Le premier livre que j’ai lu est aussi le plus polémique : le Dégoût. Horacio Castellanos Moya, auteur du Salvador, a été menacé de mort à la parution de ce petit livre, dont le sous-titre est « Thomas Bernhard à San Salvador ». Et c’est vraiment saisissant : on a l’impression de lire du Thomas Bernhard dans un contexte salvadorien. Depuis la parution de ce livre, l’auteur vit au Honduras et toute son œuvre raconte l’histoire de personnages du Salvador, il recrée son pays, il en retrace les tourments et la violence, en suivant des personnages récurrents, que l’on croise d’un livre à l’autre, qui sont parfois des personnages secondaires parfois principaux, parfois seulement évoqués, un peu comme une Comédie humaine d’Amérique centrale. Ne lire qu’un seul de ses livres est un moment plaisant, mais les lire tous, c’est comme rassembler les pièces d’un immense puzzle. Jouissif.

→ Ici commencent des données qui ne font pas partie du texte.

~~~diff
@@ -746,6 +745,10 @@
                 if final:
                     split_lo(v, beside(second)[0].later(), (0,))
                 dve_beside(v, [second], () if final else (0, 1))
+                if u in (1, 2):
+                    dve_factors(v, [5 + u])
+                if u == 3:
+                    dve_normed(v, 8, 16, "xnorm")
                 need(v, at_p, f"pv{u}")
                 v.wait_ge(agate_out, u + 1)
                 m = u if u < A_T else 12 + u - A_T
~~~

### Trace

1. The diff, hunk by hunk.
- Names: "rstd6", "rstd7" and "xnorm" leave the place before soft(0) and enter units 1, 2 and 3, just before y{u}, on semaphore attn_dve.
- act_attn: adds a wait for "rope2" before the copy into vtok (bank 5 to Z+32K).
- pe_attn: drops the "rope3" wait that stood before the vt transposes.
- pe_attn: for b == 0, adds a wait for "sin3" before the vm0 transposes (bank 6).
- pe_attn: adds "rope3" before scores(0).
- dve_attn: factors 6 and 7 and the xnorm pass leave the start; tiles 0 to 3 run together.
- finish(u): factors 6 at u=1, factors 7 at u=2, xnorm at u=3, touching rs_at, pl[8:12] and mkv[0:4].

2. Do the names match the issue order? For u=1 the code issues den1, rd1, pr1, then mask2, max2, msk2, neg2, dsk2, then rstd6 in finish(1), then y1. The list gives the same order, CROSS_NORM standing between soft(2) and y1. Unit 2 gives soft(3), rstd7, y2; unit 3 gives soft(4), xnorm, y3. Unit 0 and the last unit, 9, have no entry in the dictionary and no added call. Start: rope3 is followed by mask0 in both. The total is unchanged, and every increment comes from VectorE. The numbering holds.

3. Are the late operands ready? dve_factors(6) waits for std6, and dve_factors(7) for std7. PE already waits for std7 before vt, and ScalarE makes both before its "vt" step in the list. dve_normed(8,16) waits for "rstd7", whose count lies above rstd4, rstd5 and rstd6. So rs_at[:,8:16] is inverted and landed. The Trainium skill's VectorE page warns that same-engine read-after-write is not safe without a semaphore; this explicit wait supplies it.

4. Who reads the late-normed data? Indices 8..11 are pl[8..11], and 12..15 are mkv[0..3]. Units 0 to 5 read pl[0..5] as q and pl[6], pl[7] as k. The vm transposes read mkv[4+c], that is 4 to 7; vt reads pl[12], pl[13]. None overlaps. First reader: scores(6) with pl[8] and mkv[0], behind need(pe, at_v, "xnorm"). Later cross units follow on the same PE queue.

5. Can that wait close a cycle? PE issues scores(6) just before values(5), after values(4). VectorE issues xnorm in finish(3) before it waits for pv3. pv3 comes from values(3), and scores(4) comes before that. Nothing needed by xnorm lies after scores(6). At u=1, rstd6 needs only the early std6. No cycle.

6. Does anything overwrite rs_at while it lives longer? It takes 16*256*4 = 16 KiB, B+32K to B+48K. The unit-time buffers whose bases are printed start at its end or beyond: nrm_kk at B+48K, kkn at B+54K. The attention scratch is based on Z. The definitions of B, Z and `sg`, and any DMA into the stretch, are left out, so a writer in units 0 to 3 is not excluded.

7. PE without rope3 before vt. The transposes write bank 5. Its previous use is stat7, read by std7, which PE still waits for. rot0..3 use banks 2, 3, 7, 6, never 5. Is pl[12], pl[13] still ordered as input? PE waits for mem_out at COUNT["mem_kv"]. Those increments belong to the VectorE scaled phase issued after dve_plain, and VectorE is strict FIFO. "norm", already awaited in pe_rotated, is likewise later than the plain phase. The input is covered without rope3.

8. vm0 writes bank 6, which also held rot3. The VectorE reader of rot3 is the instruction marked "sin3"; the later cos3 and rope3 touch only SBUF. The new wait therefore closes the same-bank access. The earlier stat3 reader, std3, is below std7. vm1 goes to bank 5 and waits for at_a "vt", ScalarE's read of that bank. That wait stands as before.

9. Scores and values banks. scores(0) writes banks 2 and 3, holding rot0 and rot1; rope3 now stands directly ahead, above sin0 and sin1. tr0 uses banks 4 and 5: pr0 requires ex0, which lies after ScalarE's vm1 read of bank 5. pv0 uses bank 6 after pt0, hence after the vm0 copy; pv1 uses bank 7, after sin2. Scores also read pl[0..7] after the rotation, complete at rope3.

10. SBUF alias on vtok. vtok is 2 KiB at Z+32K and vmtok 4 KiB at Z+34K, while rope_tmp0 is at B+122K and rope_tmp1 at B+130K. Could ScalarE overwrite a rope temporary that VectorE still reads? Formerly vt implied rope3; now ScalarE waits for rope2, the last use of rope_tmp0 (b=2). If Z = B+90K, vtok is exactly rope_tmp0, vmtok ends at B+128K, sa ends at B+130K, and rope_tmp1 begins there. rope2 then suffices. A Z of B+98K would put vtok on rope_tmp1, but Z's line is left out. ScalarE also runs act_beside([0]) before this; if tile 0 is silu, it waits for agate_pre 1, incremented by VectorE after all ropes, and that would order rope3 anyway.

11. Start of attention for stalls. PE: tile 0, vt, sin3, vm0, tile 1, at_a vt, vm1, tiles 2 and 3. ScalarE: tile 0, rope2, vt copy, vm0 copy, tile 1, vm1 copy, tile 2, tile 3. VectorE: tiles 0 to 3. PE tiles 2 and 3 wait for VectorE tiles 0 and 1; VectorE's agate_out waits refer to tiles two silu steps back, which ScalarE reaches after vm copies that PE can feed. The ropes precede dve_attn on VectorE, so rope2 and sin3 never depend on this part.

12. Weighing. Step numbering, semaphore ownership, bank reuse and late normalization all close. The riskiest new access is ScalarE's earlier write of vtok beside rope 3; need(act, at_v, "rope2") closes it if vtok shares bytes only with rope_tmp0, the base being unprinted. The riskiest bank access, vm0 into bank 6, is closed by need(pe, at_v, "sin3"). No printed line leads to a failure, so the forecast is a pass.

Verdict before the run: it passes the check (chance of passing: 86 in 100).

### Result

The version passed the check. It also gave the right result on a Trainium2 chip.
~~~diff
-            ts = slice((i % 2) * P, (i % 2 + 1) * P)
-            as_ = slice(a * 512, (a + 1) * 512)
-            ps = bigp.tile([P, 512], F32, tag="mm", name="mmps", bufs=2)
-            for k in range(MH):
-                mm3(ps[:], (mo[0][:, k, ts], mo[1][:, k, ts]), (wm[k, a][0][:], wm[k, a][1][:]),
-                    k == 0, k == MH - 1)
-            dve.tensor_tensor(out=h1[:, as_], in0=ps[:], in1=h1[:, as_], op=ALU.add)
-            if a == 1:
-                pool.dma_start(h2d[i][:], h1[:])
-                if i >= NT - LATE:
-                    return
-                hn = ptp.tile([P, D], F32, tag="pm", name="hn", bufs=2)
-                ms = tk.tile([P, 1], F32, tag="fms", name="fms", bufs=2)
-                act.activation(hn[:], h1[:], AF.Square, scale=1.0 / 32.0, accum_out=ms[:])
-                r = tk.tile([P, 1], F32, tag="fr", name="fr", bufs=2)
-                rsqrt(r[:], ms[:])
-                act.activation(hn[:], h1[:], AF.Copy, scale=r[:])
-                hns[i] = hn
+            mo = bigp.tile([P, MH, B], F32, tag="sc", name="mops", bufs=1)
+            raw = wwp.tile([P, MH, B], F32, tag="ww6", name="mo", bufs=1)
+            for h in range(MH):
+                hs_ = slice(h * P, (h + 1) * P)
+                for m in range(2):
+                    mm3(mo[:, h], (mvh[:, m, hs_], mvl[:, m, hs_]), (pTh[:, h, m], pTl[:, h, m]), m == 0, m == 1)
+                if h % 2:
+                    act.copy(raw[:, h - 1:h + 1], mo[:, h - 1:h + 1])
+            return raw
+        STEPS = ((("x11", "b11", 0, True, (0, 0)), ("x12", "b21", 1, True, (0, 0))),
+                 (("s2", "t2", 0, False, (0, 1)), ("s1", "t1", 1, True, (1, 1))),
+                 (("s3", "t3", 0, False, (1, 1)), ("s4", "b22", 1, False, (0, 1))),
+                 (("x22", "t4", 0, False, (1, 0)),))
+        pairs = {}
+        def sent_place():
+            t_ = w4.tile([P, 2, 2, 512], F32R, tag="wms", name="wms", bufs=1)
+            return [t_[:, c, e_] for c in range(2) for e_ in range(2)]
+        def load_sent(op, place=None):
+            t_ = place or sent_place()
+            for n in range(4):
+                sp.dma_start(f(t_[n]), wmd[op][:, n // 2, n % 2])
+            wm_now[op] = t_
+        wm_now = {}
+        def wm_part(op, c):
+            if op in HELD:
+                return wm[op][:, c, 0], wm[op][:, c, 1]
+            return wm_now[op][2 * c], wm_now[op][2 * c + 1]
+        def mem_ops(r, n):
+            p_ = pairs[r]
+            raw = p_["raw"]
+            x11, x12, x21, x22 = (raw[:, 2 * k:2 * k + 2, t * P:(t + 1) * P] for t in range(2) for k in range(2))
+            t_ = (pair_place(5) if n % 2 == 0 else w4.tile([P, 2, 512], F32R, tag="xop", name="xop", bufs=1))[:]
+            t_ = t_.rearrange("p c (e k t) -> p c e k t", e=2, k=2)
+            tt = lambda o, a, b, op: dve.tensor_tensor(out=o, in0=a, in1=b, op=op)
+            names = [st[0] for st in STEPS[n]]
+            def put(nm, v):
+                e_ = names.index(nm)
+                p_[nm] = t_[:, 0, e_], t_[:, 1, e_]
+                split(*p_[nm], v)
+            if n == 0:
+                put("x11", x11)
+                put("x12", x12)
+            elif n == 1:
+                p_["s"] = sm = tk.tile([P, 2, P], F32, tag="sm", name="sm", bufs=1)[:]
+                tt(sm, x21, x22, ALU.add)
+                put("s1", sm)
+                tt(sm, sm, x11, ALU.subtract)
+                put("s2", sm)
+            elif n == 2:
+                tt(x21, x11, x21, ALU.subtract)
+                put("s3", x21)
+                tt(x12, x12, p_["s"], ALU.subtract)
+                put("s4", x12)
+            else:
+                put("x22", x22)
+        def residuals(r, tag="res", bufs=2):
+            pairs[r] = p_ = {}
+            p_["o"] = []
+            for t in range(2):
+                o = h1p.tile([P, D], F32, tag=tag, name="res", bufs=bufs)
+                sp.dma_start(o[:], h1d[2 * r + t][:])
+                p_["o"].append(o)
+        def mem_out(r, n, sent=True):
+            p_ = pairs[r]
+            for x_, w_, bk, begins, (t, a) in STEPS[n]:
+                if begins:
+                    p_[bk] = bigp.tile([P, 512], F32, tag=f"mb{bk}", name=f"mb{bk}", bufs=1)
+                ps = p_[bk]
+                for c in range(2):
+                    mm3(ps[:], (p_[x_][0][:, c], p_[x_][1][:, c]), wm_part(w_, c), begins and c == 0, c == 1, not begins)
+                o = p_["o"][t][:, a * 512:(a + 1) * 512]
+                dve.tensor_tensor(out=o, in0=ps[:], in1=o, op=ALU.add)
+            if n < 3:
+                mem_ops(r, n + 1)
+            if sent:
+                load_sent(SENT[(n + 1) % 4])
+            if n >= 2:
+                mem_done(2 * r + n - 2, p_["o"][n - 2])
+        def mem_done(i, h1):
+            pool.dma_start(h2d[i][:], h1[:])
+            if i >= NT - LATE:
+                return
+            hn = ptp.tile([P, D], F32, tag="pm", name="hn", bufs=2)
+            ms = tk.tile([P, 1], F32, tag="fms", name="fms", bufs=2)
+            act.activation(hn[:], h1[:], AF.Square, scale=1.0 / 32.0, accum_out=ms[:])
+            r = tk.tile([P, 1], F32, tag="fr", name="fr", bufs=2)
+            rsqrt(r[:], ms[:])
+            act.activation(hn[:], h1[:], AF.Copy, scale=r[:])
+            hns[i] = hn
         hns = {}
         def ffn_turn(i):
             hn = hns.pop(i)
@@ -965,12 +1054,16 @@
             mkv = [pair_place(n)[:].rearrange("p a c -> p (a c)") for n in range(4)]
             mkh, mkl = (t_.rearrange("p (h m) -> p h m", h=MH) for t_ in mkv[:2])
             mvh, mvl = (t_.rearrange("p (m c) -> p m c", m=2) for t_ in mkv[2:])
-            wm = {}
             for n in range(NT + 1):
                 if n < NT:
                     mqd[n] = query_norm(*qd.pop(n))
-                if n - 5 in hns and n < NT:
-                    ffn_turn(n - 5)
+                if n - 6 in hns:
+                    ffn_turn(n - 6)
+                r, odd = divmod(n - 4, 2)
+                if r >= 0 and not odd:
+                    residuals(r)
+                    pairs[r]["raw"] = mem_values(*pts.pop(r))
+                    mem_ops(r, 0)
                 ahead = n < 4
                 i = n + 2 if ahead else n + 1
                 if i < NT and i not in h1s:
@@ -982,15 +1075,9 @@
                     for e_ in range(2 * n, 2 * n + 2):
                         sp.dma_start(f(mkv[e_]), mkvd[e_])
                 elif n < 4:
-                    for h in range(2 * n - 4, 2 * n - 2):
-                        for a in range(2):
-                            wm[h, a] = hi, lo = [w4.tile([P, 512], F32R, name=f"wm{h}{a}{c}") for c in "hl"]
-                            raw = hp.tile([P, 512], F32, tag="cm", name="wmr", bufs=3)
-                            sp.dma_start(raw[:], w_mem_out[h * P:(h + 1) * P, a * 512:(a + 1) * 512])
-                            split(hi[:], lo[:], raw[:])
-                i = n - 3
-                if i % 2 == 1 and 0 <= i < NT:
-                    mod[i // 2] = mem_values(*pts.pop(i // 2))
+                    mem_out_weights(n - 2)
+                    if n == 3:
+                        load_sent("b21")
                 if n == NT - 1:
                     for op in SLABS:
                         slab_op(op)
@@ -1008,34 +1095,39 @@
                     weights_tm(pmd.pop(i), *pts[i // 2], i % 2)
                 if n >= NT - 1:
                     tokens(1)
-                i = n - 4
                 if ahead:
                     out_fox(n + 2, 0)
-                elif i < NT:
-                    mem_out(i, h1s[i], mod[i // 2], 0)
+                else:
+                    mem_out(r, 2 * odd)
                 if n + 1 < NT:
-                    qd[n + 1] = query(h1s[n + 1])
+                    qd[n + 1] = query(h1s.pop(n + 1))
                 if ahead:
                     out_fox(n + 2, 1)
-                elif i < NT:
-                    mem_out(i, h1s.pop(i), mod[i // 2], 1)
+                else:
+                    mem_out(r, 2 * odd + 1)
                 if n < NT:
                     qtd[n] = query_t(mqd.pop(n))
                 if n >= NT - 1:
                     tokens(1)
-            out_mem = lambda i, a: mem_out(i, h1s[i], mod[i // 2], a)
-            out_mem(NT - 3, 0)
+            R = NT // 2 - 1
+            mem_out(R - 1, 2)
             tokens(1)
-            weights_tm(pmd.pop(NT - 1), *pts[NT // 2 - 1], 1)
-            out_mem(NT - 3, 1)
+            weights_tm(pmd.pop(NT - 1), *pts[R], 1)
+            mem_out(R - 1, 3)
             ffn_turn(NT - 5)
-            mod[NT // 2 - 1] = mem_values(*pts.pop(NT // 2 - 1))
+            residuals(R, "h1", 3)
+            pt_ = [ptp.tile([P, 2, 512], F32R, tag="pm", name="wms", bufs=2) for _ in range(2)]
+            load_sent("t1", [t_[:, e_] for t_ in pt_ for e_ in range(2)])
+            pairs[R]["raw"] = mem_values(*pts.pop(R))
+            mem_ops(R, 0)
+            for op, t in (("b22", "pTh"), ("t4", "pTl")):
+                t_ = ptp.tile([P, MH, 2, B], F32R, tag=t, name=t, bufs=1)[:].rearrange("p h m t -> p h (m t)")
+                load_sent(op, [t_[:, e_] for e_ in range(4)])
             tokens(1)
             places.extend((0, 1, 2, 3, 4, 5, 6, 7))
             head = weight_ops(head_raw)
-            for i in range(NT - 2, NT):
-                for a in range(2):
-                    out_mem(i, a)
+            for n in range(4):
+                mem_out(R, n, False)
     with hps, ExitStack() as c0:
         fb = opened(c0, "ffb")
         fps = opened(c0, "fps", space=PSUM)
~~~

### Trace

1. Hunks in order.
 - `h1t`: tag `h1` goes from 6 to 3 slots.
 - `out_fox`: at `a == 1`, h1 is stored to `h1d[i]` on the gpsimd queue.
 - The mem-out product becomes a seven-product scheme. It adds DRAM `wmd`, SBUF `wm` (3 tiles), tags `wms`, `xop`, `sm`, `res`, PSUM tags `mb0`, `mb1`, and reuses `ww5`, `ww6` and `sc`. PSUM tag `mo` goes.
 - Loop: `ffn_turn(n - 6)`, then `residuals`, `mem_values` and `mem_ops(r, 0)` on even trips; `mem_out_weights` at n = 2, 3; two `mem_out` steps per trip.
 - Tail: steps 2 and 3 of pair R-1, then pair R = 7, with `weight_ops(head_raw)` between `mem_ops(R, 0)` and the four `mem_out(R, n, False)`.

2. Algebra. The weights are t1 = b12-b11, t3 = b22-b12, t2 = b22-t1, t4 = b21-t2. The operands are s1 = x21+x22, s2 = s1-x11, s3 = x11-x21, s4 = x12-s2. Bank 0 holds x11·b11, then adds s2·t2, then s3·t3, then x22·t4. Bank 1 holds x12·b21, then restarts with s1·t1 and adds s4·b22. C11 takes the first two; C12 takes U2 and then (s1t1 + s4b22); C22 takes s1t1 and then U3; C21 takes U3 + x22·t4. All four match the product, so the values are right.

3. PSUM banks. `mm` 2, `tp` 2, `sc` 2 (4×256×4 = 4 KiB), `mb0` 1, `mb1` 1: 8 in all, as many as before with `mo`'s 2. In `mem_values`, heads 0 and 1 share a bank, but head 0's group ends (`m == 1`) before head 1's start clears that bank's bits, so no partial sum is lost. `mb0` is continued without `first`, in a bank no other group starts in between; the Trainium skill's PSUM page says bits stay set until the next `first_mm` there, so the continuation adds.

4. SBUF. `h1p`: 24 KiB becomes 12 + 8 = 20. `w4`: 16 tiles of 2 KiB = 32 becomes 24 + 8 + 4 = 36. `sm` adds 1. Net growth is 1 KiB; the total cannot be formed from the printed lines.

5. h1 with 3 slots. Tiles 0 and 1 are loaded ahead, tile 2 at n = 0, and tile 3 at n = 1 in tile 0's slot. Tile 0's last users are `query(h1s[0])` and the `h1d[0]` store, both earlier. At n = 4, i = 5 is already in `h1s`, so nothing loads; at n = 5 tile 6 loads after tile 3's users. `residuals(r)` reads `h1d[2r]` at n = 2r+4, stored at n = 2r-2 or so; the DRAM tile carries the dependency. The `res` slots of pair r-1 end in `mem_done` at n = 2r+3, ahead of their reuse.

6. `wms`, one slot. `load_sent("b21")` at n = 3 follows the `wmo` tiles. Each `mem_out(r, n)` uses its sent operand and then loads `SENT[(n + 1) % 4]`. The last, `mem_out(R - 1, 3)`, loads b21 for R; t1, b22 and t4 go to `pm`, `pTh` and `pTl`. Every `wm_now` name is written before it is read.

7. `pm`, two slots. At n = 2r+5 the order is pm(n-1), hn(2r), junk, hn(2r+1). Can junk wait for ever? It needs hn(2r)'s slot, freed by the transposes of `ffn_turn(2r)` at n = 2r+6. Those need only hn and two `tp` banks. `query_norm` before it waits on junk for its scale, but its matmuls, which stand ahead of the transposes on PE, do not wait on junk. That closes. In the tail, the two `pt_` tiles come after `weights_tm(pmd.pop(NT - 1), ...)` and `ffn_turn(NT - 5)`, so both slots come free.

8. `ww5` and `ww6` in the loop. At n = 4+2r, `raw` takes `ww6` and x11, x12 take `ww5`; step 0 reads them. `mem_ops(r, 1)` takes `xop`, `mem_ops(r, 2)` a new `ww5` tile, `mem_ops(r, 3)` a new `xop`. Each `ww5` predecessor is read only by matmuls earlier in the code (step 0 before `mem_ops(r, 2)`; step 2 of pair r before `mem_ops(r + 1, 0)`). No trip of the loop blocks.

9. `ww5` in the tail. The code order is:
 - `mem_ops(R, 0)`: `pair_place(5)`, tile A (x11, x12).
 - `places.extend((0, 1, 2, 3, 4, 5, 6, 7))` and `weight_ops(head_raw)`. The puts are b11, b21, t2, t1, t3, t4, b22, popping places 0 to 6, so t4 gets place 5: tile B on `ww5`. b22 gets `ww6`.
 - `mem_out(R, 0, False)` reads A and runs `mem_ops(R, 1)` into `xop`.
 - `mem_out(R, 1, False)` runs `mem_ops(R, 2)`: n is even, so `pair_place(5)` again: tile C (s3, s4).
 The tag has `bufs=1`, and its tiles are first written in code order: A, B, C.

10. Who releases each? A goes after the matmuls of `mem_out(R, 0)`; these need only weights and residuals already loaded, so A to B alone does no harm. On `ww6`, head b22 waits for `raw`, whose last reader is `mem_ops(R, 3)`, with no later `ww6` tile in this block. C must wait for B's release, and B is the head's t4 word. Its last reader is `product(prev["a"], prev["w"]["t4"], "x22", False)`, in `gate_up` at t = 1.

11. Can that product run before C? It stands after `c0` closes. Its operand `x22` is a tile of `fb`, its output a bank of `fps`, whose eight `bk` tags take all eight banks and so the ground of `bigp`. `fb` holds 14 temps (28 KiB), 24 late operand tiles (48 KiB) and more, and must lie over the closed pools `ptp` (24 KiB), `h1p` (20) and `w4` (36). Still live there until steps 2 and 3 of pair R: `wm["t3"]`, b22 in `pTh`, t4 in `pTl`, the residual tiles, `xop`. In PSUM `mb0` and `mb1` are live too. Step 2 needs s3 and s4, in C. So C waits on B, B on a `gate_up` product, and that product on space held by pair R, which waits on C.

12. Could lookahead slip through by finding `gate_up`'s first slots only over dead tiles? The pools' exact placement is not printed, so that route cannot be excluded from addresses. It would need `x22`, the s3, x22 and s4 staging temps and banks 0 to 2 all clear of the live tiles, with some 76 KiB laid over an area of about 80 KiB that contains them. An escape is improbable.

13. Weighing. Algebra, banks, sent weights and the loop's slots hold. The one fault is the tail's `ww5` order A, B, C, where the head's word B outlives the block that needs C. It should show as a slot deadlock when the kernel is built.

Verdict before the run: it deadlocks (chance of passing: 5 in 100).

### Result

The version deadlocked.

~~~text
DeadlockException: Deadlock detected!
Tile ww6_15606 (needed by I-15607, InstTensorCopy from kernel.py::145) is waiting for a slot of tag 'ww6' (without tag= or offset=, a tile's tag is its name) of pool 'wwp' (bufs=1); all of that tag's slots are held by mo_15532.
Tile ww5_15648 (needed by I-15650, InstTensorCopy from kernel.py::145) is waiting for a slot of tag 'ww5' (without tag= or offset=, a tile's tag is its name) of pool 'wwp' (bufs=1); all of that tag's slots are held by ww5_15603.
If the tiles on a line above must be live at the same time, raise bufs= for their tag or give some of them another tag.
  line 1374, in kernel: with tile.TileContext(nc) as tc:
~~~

Le jour de la rencontre vint. J’étais très enthousiaste et stressé. J’avais préparé mes questions que j’avais envoyées à l’interprète pour qu’elle les travaille de son côté. Tout était prêt. La rencontre se déroula dans la librairie qui était en bas de chez moi, la librairie chez qui j’avais commandé tous mes livres. Cela m’avait rassuré, j’étais en terrain connu.

Tout se passa très bien, le public était content, et l’ambiance avait été bonne. Mais à un moment, j’ai posé une question, anodine pour moi, qui gêna l’auteur. Au fil de ma lecture de ses œuvres, je me rendais bien compte que l’alcool était très présent, et même l’alcoolisme des personnages était une réalité dramatique, un ressort naratif omniprésent. Les foies souffrent beaucoup et ce sont les corps qui chavirent. Horacio Castellanos Moya me regarda interloqué. « Vous dites que mon peuple est truffé d’ivrognes ? » Je n’avais rien insinué. Au contraire, je m’interrogeais sur la présence réelle de l’alcool dans la société salvadorienne, par rapport à ce qu’il rapportait dans ses livres. Il ne voulut pas répondre. Ce n’était pas vraiment un sujet. L’entretien se poursuivit ensuite sur un ton badin.

Au moment du repas, il y avait une bouteille de vin pour nous quatre (l’auteur, l’interprète, le libraire et moi). Je ne bois pas de vin. Les trois autres se servirent et Horacio refusa de me parler directement pendant tout le repas.

J’avais touché une corde sensible et m’étonnais que personne avant moi ne lui ai posé la question. Mais bon, malgré cette rencontre glaciale, j’ai continué de lire ses livres. Je ne suis pas rancunier.